Second, the sample size involved in the model development and evaluation was relatively small, potentially causing model overfitting. To deal with this, a 10-fold cross-validation with 20 iterations and bootstrapping with 1000 replicates were applied in this work with an attempt to minimize the potential prediction bias. Moreover, an independent external test was performed to assess the model generalizability (i.e., degree of model overfitting) between medical centers. Nonetheless, a larger study cohort is warranted in the future to achieve a higher statistical inference.

Third, the predictive performance of the radiomic model was limited by the use of CT images, which may impede its widespread clinical utility. However, this was limited by the dataset available to us, where the nodal lesions of NPC patients were mostly scanned with a CT imaging modality; thus, the development of MR-based radiomic models was not feasible in this work.

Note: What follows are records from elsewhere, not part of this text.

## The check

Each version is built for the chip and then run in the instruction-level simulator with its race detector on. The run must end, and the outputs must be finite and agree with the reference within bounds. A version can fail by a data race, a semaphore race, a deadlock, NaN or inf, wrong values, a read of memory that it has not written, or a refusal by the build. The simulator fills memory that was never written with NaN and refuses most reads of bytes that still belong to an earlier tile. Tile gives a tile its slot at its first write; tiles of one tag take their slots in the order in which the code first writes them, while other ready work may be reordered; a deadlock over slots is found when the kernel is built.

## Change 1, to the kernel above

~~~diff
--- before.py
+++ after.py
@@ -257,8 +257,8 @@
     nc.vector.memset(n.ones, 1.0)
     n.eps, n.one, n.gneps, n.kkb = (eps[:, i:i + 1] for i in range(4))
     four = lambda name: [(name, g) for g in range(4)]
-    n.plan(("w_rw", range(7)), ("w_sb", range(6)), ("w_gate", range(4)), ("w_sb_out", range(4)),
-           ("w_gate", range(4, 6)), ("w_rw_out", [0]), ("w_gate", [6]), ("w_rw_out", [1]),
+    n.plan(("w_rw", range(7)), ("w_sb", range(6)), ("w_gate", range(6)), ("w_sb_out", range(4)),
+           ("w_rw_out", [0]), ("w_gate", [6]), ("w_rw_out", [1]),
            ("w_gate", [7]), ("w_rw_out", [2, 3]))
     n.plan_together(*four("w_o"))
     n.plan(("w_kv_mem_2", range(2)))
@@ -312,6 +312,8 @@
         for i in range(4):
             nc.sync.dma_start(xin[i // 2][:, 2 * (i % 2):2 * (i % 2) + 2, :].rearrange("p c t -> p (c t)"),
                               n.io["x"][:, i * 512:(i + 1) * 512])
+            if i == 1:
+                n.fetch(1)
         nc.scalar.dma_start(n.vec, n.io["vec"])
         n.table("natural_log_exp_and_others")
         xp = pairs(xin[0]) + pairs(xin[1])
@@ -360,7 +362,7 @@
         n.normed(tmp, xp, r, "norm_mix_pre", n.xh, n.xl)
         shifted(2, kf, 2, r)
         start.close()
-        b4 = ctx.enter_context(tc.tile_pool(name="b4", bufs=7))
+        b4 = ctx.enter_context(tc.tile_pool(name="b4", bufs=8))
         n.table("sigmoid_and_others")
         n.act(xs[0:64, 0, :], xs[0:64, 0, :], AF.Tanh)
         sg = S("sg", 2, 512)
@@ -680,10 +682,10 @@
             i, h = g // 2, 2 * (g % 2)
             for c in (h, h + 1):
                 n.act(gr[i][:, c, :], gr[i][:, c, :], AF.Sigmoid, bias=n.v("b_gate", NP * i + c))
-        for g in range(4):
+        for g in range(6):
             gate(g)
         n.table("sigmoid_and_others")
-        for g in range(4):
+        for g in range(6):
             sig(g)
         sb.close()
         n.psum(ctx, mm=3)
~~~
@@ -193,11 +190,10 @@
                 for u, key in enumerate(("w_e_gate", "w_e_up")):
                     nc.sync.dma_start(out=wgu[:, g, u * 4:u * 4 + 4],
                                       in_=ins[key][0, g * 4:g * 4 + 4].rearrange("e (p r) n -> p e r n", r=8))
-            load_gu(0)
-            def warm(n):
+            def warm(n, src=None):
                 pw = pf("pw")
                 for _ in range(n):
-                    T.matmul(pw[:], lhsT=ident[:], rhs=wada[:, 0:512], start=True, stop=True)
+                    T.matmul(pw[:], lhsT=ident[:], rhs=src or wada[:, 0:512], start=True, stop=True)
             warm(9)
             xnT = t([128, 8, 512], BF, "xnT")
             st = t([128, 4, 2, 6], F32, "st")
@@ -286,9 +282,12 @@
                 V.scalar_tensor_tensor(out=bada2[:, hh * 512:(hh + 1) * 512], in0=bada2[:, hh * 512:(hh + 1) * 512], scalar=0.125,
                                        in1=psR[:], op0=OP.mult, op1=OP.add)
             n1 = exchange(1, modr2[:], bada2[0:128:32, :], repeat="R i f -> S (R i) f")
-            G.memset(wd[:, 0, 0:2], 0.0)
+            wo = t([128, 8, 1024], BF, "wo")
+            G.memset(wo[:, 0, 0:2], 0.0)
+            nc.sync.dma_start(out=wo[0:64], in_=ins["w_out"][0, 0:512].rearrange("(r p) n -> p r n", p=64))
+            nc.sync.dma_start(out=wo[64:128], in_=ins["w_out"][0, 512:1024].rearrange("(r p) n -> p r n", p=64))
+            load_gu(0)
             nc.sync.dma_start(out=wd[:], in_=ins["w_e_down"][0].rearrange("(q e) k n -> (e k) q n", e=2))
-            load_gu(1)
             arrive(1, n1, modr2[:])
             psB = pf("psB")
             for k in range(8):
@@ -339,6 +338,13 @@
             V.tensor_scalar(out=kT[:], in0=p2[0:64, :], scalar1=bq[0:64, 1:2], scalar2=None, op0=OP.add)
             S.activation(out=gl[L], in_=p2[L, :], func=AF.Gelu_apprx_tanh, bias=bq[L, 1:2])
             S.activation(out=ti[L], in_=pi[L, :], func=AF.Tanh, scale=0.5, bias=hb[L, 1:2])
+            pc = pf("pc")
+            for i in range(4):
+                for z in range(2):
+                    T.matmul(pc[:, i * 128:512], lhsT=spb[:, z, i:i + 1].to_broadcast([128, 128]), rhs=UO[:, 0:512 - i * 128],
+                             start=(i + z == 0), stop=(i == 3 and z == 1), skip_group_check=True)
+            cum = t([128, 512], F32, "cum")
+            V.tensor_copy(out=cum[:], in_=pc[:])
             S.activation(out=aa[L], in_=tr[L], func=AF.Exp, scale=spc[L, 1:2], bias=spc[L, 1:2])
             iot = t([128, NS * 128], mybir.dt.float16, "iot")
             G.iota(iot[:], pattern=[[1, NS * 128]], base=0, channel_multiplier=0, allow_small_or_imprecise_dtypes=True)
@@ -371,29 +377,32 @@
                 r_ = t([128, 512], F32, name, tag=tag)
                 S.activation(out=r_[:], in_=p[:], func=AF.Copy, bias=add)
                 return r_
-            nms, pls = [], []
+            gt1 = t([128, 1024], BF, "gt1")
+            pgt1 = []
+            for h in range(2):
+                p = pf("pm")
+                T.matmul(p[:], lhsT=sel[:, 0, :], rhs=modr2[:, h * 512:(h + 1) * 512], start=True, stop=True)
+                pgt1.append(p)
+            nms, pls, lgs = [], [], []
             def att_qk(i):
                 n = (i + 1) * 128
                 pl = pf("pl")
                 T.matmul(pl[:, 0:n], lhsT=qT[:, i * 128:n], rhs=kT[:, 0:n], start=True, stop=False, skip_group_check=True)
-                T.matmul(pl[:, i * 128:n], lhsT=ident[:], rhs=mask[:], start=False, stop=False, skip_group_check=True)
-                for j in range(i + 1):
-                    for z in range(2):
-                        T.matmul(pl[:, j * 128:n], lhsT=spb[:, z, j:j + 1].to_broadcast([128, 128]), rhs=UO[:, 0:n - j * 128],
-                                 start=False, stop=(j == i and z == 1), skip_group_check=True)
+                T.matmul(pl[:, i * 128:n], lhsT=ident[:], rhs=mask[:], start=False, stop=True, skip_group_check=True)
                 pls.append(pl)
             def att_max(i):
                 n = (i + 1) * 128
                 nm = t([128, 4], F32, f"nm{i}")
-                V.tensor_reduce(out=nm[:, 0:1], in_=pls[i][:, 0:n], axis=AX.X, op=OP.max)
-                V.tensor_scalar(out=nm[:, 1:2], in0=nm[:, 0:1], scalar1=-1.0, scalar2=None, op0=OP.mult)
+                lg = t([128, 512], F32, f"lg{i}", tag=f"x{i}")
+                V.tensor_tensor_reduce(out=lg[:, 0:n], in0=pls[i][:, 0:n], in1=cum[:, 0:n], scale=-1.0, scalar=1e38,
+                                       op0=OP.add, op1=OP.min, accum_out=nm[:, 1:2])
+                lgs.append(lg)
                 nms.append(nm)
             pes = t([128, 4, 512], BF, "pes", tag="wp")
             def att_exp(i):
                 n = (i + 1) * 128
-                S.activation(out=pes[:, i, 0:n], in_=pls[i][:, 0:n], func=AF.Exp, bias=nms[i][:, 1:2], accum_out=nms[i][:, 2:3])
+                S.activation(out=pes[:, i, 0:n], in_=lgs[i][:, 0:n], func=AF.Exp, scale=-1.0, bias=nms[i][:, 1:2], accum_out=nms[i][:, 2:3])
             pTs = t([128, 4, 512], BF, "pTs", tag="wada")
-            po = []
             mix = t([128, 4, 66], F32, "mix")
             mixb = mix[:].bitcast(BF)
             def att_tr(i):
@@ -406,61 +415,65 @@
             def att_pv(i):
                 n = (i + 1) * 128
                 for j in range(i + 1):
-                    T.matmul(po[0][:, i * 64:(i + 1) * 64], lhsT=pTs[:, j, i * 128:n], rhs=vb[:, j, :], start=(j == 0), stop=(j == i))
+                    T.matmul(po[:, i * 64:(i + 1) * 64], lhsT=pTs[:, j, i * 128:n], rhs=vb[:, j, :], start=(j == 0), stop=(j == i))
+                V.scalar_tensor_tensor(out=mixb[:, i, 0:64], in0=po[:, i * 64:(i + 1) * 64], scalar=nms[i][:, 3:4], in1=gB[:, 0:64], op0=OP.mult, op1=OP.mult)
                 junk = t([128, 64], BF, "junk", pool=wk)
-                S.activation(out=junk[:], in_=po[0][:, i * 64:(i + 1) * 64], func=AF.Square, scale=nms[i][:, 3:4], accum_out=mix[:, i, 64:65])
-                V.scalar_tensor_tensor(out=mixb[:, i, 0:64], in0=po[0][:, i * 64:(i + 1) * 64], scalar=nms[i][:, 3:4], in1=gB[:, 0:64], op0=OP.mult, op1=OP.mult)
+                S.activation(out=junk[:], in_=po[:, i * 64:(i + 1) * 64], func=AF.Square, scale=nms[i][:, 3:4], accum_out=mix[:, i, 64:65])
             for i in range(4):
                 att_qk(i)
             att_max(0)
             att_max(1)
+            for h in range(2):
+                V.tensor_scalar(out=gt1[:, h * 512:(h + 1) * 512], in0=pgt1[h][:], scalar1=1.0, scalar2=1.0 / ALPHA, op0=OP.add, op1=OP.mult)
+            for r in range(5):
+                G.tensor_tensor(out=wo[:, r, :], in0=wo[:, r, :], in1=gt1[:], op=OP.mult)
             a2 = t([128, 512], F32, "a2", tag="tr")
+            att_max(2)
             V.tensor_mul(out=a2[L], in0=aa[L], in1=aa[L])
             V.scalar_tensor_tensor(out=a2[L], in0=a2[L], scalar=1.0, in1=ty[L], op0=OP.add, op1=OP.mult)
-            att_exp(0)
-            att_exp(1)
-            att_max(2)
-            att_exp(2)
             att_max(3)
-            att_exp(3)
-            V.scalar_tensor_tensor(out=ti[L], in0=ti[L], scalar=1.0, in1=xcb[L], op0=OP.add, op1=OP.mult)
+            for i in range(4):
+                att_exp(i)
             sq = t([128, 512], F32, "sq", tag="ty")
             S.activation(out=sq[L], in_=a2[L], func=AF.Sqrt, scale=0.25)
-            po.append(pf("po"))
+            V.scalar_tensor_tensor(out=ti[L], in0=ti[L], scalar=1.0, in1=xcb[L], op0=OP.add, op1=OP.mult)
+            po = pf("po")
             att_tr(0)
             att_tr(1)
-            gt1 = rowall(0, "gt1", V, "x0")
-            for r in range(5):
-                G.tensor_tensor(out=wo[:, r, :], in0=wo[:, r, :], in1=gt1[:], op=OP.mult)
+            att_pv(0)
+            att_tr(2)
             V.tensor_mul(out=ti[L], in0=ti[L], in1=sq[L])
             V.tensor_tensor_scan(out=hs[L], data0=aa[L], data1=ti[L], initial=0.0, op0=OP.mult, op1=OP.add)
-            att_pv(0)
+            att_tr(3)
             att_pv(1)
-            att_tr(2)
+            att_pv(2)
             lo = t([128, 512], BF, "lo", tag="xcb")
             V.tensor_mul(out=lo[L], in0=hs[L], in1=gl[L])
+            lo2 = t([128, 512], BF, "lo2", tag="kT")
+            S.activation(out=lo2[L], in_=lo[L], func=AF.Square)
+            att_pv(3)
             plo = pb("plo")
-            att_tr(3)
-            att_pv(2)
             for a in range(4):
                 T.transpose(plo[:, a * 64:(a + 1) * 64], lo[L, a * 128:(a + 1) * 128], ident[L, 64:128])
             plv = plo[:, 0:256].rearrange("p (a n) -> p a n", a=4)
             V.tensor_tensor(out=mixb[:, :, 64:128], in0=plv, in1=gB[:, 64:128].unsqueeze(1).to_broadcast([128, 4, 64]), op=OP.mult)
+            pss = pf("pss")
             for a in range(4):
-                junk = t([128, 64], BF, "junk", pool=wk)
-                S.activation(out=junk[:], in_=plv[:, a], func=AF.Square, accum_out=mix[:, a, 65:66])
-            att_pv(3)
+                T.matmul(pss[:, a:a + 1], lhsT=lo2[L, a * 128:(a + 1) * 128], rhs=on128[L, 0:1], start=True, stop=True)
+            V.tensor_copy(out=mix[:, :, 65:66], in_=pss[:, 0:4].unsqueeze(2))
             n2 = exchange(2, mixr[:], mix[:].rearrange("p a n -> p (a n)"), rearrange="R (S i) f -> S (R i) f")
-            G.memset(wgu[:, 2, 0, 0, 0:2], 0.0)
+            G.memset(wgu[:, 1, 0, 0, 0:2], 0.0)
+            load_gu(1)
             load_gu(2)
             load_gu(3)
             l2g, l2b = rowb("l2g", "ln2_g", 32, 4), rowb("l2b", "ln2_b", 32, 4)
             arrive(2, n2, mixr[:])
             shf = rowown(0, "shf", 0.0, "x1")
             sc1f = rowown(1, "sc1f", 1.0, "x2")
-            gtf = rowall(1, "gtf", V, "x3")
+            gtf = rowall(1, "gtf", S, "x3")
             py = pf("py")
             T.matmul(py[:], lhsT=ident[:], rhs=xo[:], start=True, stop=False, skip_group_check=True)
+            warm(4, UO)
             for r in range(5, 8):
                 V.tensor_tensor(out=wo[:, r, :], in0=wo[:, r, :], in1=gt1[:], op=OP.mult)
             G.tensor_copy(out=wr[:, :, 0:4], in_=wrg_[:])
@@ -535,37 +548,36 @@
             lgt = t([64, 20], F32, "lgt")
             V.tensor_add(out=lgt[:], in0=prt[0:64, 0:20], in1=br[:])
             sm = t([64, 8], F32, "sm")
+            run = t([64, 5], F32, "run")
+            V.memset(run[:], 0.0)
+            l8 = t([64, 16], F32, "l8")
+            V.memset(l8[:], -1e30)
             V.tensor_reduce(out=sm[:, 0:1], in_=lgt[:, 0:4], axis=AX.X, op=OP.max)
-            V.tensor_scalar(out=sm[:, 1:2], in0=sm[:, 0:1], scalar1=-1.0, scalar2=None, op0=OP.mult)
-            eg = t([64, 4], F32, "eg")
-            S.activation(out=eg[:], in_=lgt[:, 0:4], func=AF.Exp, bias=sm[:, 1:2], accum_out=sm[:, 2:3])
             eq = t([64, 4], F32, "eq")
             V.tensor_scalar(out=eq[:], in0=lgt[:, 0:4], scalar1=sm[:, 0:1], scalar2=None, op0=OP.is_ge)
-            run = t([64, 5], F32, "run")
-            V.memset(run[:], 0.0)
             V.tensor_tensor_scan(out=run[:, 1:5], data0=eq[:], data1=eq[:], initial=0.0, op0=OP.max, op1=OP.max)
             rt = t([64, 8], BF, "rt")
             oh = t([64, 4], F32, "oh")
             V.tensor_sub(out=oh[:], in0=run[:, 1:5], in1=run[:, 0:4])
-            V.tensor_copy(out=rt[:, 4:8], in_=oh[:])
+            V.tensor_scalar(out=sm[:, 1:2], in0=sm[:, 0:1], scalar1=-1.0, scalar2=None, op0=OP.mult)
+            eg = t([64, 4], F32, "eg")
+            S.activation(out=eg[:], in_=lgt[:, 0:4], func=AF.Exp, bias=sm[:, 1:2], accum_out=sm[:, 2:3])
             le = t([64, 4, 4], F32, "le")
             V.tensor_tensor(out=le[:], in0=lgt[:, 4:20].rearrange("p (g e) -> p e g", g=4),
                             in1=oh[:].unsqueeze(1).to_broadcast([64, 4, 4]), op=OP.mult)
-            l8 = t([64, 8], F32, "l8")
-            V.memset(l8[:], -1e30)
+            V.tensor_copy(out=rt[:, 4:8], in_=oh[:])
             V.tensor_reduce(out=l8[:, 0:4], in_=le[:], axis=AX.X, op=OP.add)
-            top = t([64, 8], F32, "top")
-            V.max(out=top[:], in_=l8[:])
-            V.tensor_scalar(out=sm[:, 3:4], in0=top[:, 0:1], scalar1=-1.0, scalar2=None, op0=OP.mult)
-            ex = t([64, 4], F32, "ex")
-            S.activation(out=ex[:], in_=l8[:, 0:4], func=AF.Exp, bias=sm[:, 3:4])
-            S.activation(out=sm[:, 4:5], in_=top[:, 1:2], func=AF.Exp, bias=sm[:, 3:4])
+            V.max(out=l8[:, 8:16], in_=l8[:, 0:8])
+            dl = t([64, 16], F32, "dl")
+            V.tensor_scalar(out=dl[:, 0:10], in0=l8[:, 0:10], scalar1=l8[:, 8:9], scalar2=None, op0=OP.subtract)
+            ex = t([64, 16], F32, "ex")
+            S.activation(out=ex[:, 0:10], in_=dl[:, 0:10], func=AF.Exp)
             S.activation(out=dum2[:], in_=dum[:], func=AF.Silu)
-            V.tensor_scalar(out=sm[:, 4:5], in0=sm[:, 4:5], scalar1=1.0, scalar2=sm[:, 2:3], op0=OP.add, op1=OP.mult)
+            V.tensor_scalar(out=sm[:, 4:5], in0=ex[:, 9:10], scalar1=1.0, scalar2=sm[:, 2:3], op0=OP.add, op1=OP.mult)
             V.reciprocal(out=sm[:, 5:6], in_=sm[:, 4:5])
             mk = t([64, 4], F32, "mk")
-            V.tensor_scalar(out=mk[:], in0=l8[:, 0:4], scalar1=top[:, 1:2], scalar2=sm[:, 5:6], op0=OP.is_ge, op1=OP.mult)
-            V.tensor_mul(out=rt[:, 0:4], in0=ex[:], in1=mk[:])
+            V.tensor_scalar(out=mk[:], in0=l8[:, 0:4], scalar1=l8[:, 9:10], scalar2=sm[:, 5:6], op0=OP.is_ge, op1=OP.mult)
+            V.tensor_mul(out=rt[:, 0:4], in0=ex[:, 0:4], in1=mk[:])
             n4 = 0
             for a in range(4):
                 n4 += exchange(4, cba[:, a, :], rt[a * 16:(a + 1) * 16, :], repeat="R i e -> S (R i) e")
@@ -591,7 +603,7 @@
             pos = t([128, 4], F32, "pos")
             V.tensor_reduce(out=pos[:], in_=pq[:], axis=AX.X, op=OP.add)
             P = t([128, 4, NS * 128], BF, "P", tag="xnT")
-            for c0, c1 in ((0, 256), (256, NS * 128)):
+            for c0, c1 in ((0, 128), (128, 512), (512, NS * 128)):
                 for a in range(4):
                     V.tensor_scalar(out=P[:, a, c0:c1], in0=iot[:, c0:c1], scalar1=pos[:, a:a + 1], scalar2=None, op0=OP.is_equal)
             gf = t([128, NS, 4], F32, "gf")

Notably, the ART eligibility screening for NPC patients is still in its infant stage; this study is the first of its kind in investigating the potential of CT-based neck nodal radiomics in a multi-institutional setting for predicting IfTM-triggered ART demand in NPC patients. Hence, the findings of this study should provide valuable insights into developing a more effective screening for ART eligibility in NPC patients in the long run.

5. Conclusions

In this study, we attempted to investigate potential of CT-based neck nodal radiomics in a multi-institutional setting for predicting IfTM-triggered ART demand in NPC patients. The results of this work revealed that CT-based neck nodal radiomics was capable of predicting IfTM-triggered ART events in NPC patients undergoing RT. The R model consisted of four texture radiomic features, achieving a “corrected” AUC of 0.784 in the QEH cohort and 0.723 in the external QMH cohort. The findings of this study provide valuable insights for future study into developing an effective screening strategy for ART eligibility in NPC patients in the long run, ultimately alleviating the workload of clinical practitioners, streamlining ART procedural efficiency in clinics, and achieving personalized RT for NPC patients in the future. Future work on a larger cohort with MR nodal radiomics is highly warranted for strengthening the model predictability and statistical inference.